*** DATA UNDER STUDY

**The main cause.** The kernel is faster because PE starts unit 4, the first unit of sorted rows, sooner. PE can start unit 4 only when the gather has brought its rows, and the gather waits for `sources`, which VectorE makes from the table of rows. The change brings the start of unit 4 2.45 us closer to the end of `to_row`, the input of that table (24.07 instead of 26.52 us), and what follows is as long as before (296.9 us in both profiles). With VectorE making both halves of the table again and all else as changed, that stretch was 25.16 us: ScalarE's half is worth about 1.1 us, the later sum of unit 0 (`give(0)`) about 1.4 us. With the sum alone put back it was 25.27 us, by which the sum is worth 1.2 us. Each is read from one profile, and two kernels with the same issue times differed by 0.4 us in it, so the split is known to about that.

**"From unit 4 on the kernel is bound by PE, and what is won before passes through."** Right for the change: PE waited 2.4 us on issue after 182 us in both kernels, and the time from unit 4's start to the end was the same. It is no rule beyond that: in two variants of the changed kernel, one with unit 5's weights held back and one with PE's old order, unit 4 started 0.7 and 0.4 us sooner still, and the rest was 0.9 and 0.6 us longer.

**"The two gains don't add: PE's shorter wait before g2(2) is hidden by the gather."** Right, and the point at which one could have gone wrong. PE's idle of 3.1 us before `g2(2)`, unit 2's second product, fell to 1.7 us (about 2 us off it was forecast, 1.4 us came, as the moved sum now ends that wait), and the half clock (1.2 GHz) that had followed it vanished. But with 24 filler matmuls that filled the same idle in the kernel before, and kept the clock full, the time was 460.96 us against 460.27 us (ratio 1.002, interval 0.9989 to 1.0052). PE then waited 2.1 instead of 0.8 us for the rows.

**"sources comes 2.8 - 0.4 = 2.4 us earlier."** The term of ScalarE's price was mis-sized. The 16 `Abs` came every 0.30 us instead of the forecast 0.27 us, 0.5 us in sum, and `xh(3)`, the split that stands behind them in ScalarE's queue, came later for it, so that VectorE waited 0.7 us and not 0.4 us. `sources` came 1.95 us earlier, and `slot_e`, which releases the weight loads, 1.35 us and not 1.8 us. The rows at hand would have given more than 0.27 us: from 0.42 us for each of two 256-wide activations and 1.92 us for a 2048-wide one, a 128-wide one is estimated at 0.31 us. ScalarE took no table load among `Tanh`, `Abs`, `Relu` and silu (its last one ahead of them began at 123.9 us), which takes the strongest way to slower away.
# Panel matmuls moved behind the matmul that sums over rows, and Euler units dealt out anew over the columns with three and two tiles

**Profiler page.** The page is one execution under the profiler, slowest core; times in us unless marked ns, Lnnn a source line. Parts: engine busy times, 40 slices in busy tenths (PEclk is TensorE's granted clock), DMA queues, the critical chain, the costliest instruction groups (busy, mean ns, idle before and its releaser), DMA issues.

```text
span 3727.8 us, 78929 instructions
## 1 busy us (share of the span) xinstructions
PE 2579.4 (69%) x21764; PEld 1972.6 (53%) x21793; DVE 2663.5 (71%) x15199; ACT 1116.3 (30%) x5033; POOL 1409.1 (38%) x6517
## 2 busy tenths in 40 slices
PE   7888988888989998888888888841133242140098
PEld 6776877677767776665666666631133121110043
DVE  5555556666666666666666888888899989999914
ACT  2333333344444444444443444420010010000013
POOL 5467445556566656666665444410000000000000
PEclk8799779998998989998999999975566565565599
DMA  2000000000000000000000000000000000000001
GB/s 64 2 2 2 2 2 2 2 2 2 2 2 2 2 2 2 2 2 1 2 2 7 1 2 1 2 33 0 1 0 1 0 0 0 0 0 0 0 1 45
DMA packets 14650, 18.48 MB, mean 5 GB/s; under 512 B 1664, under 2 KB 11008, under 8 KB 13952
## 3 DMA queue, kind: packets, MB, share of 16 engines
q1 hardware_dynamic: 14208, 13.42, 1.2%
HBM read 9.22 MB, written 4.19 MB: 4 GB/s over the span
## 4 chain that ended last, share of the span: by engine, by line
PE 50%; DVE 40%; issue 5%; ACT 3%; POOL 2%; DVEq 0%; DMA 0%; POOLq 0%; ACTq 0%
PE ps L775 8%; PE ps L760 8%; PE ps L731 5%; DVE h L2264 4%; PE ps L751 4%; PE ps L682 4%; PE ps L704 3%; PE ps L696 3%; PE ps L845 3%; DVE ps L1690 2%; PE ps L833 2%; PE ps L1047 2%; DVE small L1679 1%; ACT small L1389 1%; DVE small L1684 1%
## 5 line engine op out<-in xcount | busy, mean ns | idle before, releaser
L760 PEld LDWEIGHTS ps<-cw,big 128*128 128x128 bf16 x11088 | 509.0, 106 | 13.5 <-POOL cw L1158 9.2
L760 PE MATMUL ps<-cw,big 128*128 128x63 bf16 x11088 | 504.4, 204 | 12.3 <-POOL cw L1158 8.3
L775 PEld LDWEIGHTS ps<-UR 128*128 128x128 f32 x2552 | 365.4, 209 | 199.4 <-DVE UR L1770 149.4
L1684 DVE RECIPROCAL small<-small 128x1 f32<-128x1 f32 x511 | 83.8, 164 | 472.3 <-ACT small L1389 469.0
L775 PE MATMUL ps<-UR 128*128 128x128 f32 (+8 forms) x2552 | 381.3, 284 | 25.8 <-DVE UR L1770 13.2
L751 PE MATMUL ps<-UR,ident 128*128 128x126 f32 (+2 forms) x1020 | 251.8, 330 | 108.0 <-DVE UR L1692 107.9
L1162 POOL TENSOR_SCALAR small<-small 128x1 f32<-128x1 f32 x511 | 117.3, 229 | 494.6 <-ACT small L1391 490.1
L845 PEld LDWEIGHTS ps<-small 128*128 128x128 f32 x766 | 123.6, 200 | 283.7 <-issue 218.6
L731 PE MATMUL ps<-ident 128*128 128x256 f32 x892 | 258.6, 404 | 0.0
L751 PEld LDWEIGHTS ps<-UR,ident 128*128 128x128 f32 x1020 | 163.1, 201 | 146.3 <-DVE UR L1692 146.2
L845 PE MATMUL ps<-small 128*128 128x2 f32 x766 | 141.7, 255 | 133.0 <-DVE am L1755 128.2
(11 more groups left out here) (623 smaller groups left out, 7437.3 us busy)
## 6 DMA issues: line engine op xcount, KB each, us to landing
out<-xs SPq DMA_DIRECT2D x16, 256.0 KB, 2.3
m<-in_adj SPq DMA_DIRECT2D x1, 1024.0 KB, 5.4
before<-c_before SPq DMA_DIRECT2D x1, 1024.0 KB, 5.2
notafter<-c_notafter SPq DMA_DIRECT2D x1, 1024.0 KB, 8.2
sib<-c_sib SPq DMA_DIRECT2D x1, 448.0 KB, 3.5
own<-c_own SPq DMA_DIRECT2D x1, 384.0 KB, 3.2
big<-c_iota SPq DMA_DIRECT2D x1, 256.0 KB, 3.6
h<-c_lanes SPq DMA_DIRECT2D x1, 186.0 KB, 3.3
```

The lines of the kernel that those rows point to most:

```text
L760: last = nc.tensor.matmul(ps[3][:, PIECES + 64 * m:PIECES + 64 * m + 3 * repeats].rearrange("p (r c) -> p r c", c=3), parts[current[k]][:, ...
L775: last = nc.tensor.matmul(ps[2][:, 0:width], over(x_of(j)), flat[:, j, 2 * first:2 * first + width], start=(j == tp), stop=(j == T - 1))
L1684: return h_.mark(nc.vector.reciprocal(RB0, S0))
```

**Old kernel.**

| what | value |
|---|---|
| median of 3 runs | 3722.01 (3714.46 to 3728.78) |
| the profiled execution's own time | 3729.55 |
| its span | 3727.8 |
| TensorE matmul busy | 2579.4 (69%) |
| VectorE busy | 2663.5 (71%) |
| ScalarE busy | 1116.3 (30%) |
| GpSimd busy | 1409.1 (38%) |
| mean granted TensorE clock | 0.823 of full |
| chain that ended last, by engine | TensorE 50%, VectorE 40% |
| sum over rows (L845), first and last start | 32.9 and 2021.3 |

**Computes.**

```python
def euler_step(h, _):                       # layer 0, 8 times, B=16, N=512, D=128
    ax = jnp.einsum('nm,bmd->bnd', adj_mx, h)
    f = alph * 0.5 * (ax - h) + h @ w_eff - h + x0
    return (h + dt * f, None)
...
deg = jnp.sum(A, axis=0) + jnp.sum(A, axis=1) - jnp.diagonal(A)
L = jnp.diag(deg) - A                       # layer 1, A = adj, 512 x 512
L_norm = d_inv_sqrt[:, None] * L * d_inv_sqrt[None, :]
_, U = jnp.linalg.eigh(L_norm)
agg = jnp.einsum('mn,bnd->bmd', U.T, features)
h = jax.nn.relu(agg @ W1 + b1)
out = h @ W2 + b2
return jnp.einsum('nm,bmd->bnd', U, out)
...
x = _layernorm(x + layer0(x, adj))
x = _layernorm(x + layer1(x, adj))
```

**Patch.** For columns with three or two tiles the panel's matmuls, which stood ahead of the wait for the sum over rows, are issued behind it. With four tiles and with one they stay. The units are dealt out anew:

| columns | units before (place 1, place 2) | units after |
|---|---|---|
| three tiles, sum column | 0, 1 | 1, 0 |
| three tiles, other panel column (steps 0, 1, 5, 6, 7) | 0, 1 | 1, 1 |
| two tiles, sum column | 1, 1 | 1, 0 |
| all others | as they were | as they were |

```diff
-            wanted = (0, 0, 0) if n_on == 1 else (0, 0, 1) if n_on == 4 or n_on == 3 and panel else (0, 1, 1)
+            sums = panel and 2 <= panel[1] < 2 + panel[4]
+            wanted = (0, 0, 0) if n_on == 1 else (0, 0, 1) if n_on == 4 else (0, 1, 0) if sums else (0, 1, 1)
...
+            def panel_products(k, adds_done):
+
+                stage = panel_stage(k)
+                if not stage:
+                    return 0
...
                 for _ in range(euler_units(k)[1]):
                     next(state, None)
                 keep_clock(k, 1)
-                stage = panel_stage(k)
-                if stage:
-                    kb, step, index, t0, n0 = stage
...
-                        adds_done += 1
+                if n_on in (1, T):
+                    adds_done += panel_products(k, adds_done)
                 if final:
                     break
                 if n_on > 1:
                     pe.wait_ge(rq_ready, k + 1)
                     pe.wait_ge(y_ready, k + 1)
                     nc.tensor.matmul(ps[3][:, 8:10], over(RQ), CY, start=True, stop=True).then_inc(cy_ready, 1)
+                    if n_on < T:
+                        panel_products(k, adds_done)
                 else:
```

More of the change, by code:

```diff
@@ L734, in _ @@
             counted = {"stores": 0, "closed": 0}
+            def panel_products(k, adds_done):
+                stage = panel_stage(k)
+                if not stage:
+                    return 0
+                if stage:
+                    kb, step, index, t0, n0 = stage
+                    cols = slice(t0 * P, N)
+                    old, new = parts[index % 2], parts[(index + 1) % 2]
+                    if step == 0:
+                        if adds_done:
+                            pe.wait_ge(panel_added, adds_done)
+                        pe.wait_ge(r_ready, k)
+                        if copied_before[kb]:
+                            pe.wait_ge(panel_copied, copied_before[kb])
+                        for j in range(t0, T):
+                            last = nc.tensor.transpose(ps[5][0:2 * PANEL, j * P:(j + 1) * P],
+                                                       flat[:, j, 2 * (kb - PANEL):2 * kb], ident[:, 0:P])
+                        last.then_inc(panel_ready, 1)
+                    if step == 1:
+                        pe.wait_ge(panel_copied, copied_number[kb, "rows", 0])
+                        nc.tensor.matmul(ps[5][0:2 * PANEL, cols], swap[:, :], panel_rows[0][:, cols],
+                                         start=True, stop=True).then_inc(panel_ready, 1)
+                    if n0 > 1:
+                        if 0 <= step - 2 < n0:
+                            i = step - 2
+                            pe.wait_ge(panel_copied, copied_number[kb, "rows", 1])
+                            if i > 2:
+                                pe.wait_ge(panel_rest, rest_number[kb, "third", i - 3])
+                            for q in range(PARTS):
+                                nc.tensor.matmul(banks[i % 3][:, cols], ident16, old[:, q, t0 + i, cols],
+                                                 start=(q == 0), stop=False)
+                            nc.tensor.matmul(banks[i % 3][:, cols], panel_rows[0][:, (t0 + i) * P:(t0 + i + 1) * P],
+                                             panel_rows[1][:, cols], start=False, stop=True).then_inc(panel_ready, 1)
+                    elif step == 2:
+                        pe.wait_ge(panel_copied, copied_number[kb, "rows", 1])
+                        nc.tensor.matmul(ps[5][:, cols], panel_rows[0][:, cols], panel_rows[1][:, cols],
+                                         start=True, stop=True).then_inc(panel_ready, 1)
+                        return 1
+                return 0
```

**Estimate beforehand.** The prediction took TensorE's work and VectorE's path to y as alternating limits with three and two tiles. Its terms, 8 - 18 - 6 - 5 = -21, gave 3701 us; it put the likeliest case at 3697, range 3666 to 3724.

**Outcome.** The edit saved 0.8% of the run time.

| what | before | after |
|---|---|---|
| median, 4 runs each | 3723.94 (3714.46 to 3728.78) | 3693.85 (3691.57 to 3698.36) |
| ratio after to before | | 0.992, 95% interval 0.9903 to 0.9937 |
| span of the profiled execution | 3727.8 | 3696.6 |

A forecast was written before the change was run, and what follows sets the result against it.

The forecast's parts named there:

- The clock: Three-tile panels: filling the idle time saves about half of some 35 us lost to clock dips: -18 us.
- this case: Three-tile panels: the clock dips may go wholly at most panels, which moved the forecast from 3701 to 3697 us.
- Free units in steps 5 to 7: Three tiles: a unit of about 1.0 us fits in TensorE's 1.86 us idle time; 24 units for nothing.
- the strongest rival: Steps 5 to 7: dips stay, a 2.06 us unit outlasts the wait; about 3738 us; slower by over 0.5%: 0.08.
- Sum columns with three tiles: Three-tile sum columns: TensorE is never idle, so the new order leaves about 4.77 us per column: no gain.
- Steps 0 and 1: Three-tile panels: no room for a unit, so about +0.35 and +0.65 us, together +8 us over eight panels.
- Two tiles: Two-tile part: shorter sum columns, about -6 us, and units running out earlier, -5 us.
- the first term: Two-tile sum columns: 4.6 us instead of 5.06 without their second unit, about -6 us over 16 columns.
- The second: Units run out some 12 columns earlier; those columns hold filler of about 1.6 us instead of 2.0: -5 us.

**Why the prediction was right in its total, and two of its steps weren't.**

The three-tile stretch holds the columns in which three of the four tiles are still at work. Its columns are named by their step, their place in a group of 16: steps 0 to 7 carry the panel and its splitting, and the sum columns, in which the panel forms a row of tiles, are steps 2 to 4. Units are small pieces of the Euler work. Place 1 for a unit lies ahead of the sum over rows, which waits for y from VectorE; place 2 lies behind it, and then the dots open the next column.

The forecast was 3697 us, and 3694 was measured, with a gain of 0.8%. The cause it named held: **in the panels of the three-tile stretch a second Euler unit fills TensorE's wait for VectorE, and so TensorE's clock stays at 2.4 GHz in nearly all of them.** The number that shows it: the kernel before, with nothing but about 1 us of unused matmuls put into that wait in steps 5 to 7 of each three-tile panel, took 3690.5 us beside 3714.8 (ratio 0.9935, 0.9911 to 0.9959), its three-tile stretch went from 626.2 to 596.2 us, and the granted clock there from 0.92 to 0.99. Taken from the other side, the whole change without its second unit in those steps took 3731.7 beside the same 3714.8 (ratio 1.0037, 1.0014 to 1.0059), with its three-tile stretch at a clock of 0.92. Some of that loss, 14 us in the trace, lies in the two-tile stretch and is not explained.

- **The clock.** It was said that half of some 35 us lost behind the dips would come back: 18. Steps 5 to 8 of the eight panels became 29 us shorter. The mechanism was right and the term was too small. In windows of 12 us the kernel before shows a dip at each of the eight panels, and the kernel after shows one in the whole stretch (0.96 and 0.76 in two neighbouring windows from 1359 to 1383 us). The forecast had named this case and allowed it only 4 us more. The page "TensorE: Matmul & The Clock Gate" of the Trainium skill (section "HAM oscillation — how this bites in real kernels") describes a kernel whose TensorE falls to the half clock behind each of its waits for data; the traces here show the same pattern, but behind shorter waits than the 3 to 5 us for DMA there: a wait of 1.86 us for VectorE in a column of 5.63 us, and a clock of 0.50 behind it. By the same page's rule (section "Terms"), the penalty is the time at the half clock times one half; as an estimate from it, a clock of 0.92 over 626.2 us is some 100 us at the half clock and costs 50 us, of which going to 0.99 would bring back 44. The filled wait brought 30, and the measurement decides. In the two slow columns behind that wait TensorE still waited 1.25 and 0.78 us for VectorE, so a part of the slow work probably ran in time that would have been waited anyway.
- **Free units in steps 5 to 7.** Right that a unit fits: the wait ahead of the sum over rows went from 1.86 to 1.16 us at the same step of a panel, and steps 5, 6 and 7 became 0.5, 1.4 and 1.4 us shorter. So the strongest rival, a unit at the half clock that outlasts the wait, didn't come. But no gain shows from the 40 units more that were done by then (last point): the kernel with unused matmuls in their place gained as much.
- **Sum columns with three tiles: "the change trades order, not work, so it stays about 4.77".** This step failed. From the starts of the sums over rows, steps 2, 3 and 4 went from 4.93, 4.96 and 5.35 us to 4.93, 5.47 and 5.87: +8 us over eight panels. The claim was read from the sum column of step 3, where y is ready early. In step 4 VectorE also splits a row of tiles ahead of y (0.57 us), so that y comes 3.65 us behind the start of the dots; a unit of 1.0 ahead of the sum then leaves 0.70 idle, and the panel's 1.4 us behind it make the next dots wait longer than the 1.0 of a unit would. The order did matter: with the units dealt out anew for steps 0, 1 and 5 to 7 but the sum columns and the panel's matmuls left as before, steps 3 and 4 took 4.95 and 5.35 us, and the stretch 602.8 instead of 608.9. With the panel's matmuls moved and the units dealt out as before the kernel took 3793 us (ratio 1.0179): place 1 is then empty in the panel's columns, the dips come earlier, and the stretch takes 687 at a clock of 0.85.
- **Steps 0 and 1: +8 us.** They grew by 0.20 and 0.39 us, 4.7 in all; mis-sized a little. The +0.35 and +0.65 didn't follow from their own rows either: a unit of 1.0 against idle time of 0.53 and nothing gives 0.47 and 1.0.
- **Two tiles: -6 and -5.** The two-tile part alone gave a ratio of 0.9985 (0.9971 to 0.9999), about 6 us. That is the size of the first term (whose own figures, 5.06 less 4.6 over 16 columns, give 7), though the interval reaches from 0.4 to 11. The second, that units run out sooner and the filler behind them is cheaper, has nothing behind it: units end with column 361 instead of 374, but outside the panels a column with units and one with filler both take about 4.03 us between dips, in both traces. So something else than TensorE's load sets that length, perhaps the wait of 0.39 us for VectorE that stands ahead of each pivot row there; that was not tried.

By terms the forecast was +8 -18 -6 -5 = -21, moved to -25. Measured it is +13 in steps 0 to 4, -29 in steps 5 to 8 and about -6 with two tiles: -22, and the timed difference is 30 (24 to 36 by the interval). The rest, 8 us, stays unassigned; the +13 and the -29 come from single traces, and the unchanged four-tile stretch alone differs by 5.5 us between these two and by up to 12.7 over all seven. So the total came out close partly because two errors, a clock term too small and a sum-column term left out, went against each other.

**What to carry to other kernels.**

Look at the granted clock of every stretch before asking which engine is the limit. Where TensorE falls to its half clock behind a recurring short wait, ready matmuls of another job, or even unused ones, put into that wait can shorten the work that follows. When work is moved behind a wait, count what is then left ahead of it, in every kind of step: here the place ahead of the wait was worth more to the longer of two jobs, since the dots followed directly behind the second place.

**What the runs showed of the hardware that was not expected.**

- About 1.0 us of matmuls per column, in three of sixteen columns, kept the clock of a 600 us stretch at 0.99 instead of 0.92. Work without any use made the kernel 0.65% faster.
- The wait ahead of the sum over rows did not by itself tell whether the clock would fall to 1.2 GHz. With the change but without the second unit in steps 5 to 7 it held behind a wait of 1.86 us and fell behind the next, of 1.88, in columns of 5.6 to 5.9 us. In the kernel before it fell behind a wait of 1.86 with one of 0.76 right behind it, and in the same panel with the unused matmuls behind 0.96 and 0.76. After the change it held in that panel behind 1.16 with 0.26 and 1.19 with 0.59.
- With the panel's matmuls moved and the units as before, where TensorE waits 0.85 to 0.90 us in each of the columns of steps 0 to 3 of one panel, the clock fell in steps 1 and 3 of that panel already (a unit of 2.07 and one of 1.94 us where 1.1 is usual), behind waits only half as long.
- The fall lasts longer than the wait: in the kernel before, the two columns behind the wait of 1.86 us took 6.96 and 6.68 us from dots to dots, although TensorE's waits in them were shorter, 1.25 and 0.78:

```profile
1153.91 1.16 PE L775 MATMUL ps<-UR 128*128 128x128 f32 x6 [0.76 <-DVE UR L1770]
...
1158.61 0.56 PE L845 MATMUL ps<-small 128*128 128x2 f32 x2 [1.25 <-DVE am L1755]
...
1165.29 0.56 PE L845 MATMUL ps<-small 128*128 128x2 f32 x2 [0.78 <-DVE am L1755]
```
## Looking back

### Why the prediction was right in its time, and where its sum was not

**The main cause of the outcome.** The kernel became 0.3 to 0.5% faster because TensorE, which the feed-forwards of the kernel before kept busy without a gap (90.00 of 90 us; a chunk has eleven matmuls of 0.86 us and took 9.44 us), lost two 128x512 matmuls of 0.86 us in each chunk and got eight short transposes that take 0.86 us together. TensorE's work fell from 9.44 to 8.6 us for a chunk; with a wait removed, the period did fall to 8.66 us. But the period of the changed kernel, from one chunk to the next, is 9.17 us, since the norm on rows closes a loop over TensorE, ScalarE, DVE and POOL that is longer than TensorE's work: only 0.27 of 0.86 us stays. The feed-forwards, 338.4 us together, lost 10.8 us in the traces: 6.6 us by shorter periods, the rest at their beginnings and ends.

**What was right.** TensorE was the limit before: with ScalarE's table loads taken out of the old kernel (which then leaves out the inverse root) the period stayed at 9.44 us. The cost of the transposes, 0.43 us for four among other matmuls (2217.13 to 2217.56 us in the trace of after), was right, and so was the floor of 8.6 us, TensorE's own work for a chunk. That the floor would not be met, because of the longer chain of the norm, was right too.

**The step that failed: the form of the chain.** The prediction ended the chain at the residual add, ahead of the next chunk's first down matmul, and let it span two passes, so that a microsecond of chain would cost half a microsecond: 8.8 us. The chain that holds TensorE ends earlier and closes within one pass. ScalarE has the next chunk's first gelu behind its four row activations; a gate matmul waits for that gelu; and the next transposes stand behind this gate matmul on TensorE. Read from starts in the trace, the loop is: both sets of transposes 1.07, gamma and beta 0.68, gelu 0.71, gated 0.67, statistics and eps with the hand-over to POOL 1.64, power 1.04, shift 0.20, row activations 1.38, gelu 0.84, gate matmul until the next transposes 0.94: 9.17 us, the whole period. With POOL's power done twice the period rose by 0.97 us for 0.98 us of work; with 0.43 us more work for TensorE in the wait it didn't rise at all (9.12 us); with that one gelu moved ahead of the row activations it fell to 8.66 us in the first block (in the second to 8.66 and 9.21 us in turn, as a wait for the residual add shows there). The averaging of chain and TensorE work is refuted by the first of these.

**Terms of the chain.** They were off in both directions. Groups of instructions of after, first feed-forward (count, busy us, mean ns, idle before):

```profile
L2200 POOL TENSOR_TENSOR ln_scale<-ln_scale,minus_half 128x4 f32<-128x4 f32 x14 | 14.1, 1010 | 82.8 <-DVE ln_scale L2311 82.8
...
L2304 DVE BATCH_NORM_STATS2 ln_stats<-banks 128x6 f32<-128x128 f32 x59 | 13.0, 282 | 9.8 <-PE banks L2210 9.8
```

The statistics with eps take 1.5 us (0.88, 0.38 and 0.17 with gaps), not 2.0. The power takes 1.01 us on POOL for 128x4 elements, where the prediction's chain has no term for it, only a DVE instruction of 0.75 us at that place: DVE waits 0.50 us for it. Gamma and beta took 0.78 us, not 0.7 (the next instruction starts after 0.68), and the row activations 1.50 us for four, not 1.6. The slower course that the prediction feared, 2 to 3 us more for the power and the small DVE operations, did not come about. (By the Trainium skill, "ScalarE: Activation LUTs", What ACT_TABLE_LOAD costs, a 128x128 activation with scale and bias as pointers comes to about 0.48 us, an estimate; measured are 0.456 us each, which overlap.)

******

Reply with one number, the count of lines in the data that contain "slices".

2